Я вспомнил речку. За нашим городом есть речка, куда мы с друзьями часто ездим купаться. А совсем недалеко от речки – скотобойня. Когда мы гуляли по округе, то часто видели скелеты. Мне всегда становилось не по себе. И вообще я боюсь скелетов… А еще как-то раз было, я купался и наткнулся на высохший череп. Он плавал на поверхности воды. С тех пор я не купаюсь в той речке. Не могу в воду ступить. Кажется, что она вся пропитана смертью и на каждом шагу обязательно встретится коровий череп. Впрочем, был еще один случай: опять же я купался, и когда уже выходил на берег, большим пальцем правой ноги за что-то зацепился. Я как в ловушку попал. Нырнул посмотреть, что там меня держит, и чуть не умер от омерзения: палец застрял в глазнице какого-то черепа.

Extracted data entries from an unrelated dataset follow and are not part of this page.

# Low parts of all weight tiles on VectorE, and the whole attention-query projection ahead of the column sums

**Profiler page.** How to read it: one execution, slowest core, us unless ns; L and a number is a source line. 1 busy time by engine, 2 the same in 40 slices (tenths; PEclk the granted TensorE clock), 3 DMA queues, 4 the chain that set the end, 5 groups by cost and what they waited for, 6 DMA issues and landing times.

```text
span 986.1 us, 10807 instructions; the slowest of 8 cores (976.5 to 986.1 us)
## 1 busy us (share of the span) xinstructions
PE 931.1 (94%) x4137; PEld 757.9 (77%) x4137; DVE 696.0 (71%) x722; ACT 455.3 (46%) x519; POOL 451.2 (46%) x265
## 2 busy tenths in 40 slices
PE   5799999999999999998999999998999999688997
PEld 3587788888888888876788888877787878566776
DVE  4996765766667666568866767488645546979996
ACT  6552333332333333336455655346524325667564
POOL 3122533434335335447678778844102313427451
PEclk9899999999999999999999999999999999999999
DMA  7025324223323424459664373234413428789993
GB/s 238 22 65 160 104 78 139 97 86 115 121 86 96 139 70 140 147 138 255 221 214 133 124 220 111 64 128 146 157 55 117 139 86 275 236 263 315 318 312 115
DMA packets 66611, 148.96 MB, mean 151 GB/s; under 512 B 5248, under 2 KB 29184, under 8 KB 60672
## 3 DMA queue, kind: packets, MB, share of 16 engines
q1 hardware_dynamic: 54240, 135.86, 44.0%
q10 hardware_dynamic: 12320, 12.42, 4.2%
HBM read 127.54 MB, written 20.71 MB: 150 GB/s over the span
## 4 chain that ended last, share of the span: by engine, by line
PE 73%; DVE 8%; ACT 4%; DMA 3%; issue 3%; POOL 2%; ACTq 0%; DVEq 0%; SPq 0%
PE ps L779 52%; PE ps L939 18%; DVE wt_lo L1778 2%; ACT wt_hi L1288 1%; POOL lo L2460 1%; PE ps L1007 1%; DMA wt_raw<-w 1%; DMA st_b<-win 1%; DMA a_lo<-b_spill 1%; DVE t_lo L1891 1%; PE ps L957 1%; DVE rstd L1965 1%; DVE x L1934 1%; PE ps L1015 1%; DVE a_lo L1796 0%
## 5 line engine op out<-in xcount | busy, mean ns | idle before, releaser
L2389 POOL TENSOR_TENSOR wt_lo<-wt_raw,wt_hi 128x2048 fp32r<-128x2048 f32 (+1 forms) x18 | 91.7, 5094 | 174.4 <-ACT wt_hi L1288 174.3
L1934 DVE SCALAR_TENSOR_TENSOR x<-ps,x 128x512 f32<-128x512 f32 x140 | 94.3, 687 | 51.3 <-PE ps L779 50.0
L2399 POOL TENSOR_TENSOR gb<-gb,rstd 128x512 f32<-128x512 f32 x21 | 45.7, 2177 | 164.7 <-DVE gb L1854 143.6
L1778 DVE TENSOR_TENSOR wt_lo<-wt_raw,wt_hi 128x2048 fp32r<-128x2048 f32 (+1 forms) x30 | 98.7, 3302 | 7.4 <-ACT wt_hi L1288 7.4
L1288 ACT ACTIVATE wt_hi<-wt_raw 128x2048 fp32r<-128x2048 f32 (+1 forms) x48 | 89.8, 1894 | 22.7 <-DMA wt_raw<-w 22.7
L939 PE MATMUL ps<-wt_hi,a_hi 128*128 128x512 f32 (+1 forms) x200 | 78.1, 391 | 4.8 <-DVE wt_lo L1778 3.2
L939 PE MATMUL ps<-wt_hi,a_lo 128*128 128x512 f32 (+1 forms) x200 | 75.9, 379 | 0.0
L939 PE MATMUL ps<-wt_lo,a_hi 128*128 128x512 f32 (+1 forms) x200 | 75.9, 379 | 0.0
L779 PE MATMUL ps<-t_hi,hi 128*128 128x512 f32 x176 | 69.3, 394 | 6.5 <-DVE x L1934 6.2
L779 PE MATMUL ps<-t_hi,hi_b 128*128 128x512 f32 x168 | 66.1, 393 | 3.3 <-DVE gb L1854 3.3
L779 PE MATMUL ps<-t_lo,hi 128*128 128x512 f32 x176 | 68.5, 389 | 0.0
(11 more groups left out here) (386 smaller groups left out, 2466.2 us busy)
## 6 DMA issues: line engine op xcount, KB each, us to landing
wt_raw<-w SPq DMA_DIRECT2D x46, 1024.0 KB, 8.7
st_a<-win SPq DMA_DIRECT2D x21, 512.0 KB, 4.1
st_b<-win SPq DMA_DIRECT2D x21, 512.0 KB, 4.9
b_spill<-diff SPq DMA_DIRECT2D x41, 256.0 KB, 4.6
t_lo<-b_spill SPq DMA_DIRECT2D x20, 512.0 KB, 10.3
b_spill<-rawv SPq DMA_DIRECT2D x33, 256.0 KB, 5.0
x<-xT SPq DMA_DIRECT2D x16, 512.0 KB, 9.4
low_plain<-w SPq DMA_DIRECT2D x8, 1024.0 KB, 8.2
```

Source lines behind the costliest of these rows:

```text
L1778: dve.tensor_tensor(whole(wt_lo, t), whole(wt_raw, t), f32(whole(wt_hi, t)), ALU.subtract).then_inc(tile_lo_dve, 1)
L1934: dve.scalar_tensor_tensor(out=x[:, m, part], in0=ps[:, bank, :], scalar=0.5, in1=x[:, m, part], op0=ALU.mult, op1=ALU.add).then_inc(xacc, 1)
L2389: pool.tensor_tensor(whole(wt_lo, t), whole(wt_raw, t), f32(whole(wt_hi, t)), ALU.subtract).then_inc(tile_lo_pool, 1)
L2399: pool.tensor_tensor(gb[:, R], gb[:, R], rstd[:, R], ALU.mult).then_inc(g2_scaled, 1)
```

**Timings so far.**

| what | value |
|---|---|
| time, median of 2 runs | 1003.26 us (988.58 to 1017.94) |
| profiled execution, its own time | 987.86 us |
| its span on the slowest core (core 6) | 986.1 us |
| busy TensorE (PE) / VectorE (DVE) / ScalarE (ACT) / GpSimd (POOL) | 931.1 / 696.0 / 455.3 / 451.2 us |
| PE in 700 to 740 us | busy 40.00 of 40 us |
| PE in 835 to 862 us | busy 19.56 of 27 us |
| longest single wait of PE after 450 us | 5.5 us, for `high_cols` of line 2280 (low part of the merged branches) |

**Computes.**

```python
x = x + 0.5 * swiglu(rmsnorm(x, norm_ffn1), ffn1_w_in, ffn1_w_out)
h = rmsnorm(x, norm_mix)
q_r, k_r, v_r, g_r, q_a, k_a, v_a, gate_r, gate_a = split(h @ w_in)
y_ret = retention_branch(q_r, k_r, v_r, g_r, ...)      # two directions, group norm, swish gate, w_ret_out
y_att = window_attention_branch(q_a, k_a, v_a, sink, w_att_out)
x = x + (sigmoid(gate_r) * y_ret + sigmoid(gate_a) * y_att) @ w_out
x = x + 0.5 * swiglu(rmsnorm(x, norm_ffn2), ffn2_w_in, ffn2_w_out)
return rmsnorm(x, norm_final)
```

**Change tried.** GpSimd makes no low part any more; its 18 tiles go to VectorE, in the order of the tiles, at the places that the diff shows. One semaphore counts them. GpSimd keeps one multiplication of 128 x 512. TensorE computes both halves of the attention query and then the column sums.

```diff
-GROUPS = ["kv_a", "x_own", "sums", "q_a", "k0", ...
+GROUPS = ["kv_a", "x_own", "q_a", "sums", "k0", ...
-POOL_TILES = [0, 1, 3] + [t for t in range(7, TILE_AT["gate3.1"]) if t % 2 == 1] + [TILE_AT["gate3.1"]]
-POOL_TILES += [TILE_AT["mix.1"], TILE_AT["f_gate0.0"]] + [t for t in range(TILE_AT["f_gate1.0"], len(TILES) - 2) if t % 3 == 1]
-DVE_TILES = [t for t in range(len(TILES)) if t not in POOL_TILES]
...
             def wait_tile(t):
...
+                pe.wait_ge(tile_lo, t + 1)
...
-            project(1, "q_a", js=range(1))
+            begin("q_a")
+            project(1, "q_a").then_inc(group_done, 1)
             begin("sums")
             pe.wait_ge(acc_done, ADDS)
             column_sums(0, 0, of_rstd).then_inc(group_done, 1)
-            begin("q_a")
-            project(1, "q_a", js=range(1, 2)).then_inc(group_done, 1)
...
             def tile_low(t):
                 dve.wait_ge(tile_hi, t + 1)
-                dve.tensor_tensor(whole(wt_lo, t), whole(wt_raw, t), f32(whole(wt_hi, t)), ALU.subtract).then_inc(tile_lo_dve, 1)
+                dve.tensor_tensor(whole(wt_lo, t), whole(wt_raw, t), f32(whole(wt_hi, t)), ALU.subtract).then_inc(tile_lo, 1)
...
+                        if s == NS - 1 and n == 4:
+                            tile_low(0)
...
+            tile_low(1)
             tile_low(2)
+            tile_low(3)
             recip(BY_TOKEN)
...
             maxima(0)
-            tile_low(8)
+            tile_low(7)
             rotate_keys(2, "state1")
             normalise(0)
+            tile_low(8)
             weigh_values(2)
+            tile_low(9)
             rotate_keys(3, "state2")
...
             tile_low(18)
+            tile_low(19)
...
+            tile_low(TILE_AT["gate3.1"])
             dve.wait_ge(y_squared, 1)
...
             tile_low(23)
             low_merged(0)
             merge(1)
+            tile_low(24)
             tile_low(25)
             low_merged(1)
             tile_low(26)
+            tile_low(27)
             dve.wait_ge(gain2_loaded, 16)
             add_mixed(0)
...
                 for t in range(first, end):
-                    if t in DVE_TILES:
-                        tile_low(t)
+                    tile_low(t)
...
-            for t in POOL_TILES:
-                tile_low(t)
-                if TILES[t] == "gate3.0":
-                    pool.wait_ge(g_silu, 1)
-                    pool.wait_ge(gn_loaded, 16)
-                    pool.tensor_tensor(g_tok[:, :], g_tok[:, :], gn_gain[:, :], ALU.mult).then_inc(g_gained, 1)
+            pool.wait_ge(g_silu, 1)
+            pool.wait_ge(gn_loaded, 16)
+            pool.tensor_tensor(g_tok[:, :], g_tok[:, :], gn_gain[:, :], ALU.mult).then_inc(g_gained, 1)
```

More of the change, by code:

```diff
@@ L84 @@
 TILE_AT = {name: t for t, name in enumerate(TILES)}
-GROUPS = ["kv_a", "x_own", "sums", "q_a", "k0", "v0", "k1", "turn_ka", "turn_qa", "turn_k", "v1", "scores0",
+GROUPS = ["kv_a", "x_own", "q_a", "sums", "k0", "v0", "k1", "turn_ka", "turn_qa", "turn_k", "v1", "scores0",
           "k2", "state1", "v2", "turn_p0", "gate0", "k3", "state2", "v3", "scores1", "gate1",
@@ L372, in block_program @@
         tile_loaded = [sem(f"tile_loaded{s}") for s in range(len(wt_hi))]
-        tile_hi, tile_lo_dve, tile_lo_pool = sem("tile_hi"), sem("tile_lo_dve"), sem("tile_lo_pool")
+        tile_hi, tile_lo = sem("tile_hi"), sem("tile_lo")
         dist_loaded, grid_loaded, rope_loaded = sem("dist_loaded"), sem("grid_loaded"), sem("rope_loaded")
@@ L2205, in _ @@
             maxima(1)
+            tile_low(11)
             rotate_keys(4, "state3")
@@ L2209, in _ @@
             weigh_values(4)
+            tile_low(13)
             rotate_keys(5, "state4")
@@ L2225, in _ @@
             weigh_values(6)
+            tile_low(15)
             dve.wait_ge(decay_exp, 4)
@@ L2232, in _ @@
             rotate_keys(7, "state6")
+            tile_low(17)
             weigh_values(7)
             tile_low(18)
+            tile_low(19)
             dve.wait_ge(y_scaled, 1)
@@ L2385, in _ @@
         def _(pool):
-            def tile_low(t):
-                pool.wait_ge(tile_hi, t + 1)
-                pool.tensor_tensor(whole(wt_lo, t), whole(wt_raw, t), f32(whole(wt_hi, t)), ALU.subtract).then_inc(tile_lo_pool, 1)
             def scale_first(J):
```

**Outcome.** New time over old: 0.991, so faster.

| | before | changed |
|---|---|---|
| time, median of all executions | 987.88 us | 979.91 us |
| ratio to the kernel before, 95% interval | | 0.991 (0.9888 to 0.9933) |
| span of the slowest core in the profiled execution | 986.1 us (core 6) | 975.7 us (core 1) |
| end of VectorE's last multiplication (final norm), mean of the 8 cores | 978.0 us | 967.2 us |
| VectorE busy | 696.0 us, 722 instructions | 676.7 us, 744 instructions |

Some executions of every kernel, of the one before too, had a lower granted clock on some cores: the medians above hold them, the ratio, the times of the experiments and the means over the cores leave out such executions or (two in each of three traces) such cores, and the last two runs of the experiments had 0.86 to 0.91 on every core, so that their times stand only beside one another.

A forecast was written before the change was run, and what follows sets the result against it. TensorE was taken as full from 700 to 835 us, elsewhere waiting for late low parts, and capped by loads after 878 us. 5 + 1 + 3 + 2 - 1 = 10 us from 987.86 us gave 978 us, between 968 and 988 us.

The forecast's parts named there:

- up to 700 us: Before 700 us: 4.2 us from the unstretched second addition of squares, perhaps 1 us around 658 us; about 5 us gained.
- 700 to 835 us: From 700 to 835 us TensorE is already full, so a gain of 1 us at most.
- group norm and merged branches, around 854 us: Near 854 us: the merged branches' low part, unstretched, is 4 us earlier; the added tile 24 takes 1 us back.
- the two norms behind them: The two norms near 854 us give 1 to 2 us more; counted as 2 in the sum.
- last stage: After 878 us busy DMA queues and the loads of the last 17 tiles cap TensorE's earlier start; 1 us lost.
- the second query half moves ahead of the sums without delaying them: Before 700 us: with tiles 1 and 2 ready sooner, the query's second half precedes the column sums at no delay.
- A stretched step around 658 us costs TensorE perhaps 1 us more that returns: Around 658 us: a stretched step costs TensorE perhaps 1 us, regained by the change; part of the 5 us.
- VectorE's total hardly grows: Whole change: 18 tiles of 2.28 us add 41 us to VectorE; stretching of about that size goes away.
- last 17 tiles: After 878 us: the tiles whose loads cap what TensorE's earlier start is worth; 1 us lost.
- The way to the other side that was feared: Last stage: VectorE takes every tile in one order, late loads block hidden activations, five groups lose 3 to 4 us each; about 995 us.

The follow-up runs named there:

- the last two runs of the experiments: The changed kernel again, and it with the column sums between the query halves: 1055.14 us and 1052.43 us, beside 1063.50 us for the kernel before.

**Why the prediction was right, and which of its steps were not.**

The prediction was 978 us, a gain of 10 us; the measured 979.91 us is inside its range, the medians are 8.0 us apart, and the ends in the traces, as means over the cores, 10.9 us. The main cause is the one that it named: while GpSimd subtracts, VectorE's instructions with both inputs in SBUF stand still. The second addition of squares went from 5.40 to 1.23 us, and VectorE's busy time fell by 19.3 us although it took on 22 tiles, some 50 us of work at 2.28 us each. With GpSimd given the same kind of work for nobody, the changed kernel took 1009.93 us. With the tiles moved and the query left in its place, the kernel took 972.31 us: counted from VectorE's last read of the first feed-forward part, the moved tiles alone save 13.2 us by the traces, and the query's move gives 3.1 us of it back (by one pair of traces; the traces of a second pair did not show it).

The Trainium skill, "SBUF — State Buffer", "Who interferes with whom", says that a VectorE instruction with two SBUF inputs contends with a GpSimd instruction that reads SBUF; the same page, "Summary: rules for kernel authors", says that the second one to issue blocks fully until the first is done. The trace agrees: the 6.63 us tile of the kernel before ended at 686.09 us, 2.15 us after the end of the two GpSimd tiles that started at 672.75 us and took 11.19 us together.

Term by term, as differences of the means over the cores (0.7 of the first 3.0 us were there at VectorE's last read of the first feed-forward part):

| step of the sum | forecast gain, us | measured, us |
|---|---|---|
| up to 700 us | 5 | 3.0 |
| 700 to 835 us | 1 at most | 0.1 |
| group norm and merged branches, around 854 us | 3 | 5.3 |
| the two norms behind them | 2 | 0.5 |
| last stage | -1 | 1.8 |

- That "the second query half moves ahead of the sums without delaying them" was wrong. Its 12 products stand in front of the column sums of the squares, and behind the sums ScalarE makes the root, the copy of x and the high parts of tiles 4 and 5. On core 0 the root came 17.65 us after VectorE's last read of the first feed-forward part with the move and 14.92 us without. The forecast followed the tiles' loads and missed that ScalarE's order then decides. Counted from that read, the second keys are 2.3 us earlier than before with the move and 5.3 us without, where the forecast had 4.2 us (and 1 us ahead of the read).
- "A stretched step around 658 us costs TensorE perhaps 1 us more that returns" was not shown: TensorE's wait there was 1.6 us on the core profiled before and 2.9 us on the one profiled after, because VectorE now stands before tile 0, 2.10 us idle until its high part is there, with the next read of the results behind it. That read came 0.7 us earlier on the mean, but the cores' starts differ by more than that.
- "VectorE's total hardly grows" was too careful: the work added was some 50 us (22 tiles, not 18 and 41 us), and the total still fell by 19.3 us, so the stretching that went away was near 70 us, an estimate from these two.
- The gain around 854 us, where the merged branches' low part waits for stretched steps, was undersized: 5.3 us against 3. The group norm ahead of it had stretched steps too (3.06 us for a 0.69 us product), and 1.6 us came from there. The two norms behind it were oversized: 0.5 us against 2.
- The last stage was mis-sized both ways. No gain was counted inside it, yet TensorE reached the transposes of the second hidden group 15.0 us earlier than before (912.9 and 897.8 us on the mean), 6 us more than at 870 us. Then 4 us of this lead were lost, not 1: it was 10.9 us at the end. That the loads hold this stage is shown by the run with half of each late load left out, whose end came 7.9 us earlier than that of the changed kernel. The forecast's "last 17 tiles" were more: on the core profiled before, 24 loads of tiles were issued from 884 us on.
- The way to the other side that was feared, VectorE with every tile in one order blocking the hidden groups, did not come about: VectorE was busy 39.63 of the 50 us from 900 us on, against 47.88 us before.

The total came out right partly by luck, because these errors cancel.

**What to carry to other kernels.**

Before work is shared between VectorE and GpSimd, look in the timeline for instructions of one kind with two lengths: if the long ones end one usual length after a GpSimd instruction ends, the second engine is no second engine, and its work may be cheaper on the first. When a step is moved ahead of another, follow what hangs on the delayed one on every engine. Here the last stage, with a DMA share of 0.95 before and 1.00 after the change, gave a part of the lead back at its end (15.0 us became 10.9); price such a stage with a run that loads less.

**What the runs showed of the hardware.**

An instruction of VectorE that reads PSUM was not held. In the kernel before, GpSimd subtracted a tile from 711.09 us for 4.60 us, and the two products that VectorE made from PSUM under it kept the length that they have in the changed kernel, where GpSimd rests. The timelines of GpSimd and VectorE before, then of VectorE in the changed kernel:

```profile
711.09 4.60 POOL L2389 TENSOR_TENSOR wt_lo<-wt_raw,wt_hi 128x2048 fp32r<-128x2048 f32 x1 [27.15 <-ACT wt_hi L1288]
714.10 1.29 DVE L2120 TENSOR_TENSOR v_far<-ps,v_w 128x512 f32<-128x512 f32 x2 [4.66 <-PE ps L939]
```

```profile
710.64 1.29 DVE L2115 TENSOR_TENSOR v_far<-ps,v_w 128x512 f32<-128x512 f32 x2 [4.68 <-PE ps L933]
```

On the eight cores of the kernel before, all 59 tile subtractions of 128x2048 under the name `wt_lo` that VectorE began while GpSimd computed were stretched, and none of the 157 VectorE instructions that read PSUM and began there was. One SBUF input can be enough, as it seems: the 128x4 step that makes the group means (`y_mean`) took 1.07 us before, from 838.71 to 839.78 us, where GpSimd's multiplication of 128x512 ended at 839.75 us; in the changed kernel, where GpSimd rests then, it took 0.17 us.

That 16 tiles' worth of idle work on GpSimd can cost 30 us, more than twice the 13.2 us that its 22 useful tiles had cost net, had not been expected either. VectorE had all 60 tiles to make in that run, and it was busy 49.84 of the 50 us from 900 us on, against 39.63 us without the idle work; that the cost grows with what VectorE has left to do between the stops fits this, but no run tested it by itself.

А еще помню с детства картинку из какой-то книжки: пустое поле, над ним висит темно-серое небо, а посередине поля – наполовину вросший в землю лошадиный череп. Эта картинка мне часто снилась в детстве. Я ее боялся. И боюсь до сих пор.
…Все случилось не так, как в фильмах. Мы не охотились за ворами каждую ночь, не отчаивались и не лишились фермы из-за массового убийства скота. Нет. Просто дядя сказал:
– Ой!
А я спросил:
– Ты о чем?
Дядя притаился:
– Смотри туда, вон, слева от забора, видишь?
Я посмотрел, но сначала не увидел ничего, достойного внимания, а потом – непонятно двигающуюся горку. Эта горка оказалась каким-то животным. Оно то припадало к земле и затаивалось, превращаясь в горку, то скакало, как кенгуру, а потом замирало и шевелило носом, как суслик. Размером оно было с мелкую собаку. А может, это собака и была.
– Вижу. И что?
– Что это?
– Собака какая-то, – пожал я плечами, наблюдая за этим животным. – Мало ли в округе собак?
– Да в том-то и дело, что мало. Совсем недавно скандал был – сюда средь бела дня приехала машина по отлову бездомных животных, и на глазах детей эти работники поотстреливали всех собак. Слез было – море… После этого тут ни одна собака не бегает. Во всяком случае, пока что.